As any proud iPhone 5 owner knows, even genius takes a day off once in a while: When Apple decided to ditch Google and rebuild its popular Maps app using a proprietary platform, the result was a colossal cartographic #fail that still gets cited in Apple’s current share price travails. The sloppy coding directed users onto airport runways, into the ocean, and even inspired its own Tumblr.
Brainless slime mold—yes, that’s the official scientific nomenclature—has no such problems. In fact, it doesn’t even have a central nervous system. But in a paper published last fall in the Proceedings of the National Academy of Sciences, Australian and French researchers showed that the unicellular protist knows how to “map” its surroundings and navigate complex mazes in order to find food.
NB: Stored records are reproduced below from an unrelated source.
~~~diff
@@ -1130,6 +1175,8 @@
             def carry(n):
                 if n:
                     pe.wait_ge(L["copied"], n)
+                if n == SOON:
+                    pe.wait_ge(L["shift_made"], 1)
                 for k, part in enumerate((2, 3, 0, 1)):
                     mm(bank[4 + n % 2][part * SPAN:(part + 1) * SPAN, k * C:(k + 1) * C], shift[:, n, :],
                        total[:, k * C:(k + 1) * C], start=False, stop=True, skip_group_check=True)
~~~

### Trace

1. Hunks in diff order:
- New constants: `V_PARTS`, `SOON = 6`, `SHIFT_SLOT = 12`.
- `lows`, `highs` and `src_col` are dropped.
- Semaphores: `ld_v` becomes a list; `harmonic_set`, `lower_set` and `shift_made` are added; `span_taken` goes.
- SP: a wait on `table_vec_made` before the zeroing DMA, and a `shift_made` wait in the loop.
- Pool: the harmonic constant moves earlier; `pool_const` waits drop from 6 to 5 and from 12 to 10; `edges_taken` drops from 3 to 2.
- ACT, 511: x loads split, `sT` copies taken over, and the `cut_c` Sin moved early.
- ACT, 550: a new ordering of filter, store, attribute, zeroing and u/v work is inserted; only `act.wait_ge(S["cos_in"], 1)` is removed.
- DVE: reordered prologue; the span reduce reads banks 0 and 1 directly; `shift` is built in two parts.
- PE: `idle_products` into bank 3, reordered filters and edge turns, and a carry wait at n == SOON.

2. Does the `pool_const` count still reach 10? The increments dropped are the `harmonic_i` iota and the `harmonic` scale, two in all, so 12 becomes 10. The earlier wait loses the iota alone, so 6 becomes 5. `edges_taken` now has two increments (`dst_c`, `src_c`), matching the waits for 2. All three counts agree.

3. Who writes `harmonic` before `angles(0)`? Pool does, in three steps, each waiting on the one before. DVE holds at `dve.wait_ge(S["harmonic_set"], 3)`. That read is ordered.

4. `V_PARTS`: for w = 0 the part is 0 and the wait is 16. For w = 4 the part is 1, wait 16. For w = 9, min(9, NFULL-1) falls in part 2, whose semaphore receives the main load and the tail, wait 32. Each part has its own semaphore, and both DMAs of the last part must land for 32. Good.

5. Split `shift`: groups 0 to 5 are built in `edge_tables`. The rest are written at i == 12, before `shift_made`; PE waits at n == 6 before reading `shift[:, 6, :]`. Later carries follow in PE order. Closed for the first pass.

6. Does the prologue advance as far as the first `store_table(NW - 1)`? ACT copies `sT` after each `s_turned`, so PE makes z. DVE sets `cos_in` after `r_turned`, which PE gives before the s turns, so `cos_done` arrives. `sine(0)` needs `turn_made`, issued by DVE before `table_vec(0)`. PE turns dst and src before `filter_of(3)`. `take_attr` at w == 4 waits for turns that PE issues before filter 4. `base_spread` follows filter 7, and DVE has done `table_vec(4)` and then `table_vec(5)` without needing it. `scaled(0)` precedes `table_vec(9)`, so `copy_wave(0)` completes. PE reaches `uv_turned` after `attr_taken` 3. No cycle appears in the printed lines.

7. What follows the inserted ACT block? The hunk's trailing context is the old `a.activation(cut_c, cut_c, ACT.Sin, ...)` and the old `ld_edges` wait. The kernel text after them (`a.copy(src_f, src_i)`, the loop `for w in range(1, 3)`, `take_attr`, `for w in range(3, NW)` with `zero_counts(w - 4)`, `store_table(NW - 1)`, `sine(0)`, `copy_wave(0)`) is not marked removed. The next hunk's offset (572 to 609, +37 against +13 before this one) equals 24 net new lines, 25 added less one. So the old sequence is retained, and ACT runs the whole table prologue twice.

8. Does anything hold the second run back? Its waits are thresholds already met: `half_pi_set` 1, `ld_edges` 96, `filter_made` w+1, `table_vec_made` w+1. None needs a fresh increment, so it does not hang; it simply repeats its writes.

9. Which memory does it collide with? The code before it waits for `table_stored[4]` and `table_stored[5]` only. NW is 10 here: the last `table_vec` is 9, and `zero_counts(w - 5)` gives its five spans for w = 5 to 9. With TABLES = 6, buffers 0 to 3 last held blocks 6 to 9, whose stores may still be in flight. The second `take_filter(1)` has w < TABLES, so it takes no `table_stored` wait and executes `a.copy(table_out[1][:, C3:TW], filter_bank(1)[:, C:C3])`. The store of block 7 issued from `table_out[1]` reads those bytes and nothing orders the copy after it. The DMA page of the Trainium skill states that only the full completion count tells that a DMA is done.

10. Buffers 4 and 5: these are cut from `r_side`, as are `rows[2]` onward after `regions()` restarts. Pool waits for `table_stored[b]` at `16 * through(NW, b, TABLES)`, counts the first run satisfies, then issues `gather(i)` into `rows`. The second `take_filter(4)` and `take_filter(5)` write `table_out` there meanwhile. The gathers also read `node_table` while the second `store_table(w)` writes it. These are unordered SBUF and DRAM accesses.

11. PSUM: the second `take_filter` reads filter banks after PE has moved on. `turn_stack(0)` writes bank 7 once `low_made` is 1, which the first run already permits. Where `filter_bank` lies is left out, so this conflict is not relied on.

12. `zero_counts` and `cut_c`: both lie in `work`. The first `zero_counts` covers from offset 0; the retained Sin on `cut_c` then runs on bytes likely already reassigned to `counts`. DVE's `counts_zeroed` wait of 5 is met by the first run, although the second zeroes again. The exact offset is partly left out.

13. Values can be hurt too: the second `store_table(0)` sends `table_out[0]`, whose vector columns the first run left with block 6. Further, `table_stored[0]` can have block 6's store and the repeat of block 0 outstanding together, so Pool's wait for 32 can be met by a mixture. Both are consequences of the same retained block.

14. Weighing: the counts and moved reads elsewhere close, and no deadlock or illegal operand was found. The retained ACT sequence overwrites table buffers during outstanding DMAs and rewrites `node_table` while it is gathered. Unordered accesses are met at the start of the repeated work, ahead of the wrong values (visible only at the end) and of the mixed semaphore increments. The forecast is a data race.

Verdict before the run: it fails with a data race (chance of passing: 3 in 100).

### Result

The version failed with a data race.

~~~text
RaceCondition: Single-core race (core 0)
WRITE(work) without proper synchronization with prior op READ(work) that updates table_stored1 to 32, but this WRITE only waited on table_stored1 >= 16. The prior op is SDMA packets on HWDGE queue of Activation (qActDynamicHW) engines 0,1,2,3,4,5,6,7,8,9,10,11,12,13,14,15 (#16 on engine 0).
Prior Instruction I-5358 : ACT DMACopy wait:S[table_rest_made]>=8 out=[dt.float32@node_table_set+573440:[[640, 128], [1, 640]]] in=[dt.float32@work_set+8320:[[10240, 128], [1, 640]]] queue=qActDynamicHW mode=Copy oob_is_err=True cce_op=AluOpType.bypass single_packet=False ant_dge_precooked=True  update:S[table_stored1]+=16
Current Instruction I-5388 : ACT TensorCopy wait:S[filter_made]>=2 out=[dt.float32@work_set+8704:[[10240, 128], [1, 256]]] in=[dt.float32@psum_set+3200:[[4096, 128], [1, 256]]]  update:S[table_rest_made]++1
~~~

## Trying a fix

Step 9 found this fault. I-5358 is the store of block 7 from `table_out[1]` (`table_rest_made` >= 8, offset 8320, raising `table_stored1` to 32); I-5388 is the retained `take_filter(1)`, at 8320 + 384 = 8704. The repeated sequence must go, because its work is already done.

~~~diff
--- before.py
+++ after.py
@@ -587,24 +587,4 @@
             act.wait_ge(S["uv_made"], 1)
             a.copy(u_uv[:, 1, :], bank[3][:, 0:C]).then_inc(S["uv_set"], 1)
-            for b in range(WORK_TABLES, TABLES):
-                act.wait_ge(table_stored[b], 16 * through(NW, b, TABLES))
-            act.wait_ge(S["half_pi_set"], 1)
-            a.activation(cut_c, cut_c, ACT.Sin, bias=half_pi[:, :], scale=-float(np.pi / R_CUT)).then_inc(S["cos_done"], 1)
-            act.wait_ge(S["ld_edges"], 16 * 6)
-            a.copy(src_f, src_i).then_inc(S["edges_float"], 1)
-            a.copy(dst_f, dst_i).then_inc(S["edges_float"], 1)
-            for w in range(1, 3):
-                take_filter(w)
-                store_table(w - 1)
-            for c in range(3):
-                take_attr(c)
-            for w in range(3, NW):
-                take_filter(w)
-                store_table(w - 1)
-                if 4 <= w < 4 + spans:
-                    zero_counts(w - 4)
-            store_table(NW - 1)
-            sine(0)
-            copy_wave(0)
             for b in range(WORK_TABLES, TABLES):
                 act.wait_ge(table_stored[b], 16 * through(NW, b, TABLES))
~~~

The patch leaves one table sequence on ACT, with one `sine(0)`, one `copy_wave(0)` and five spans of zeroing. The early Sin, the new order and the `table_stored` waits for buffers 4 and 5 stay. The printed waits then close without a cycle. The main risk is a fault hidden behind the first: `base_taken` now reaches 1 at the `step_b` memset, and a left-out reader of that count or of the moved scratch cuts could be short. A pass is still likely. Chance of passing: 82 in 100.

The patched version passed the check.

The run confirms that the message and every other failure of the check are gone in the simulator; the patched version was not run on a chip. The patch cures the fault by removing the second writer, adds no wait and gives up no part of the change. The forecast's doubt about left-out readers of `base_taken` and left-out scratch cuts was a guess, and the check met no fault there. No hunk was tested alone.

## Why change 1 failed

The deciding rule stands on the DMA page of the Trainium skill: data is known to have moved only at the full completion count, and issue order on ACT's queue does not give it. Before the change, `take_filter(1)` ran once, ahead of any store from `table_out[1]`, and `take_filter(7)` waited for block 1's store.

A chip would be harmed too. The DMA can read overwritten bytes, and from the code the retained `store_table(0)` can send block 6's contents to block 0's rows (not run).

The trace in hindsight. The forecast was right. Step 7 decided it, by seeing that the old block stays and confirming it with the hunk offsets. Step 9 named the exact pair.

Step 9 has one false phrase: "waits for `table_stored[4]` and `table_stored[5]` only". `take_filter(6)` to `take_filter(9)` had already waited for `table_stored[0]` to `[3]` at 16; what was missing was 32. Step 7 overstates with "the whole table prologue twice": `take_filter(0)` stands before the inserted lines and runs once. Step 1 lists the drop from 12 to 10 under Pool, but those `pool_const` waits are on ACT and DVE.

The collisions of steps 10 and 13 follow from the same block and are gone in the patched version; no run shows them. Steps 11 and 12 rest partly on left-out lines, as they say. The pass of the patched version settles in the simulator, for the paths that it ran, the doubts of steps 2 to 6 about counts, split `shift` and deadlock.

Such behavior, from an organism with no consciousness, sheds light on the origin and evolution of memory among us brainier creatures.
“External memory,” the authors write, is a common phenomenon in nature: ants use pheromone trails to find their way from food source to nest; bees use landmarks to guide their in-flight navigation. Such tactics, biologists believe, likely preceded “internal memory” and allowed simple life forms to solve spatial problems, long before they could “think” or “feel.” Even robots learn this way. A robot can, of course, come pre-loaded with a map of its environment, or be programmed to build one as it explores—but such capabilities are technologically expensive. A simpler robot might instead employ “reactive navigation,” and solve spatial problems by keeping track only of its immediate surroundings.
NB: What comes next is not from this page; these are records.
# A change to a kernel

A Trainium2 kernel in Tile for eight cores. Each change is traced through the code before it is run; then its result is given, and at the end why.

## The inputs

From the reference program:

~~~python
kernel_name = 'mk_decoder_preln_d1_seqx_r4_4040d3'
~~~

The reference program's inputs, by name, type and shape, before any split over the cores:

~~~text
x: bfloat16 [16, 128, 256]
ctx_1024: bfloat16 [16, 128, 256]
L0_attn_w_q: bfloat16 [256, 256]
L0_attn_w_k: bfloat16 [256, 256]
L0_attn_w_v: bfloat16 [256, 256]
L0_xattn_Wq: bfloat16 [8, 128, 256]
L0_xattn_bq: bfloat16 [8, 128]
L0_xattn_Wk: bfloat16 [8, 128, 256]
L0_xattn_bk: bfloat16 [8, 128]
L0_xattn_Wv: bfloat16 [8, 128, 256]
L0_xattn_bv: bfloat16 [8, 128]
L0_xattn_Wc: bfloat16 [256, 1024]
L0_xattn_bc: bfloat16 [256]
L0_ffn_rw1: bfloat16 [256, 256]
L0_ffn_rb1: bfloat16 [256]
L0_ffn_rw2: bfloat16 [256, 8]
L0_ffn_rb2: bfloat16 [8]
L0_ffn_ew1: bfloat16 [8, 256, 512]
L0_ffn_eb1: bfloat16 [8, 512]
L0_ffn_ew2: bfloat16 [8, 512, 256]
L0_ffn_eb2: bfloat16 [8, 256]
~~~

So it is with brainless slime mold: no fancy on-board computer, no nervous system, no memory. But that doesn’t prevent it from making smart decisions.
The researchers report that when Physarum polycephalum “senses” food—via the activation of membrane surface receptors—and begins to flow in its direction, the mold leaves behind a “thick mat of nonliving, translucent, extracellular slime” in its wake. (Consider the slug.) When it begins to “forage” again, it will “choose” to explore new territory by avoiding its old, slime-covered path. (Only if there are no virgin swaths of Petri dish to traverse will the mold double back on its previous turf.) Such behavior, the researchers write, “strongly suggests that it can sense extracellular slime upon contact, and uses its presence as an externalized spatial memory system to recognize and avoid areas it has already explored.”
To test this, the biologists ran a series of Petri dish trials involving U-shaped mazes. Half the dishes contained only agar. The other half were pre-coated in slime, effectively jamming the mold’s radar. On these dishes, the mold had no way to find (and thus avoid) its own navigational trail. The results were striking: when the mold’s “external memory” was blocked, it failed to escape the U-trap and find its way to a food source two-thirds of the time; when its external memory was uncompromised, however, the slimy subject performed almost flawlessly. It also spent dramatically less time exploring tracts of Petri dish where it had already been, and hewed closer to the optimal search route. By taking advantage of an “externalized spatial memory system,” the researchers conclude, the mold greatly enhances its navigational ability.
This is not the first time scientists have used brainless slime mold to shed light on how higher-order creatures like us humans interact with our spatial environment. In 2010, Japanese researchers at Hokkaido University devised a clever experiment that modeled the Tokyo rail system in a Petri dish of Physarum polycephalum. They distributed 36 food sources to match the geographic locations of cities around the Japanese capital, and turned the slime mold loose to see how efficiently it would connect the dots. The authors found that the resulting network closely matched the city’s real-world railways—a neat trick considering that Physarum has no capacity for central planning or urban design.
The takeaway? Great minds and brainless slime mold think alike.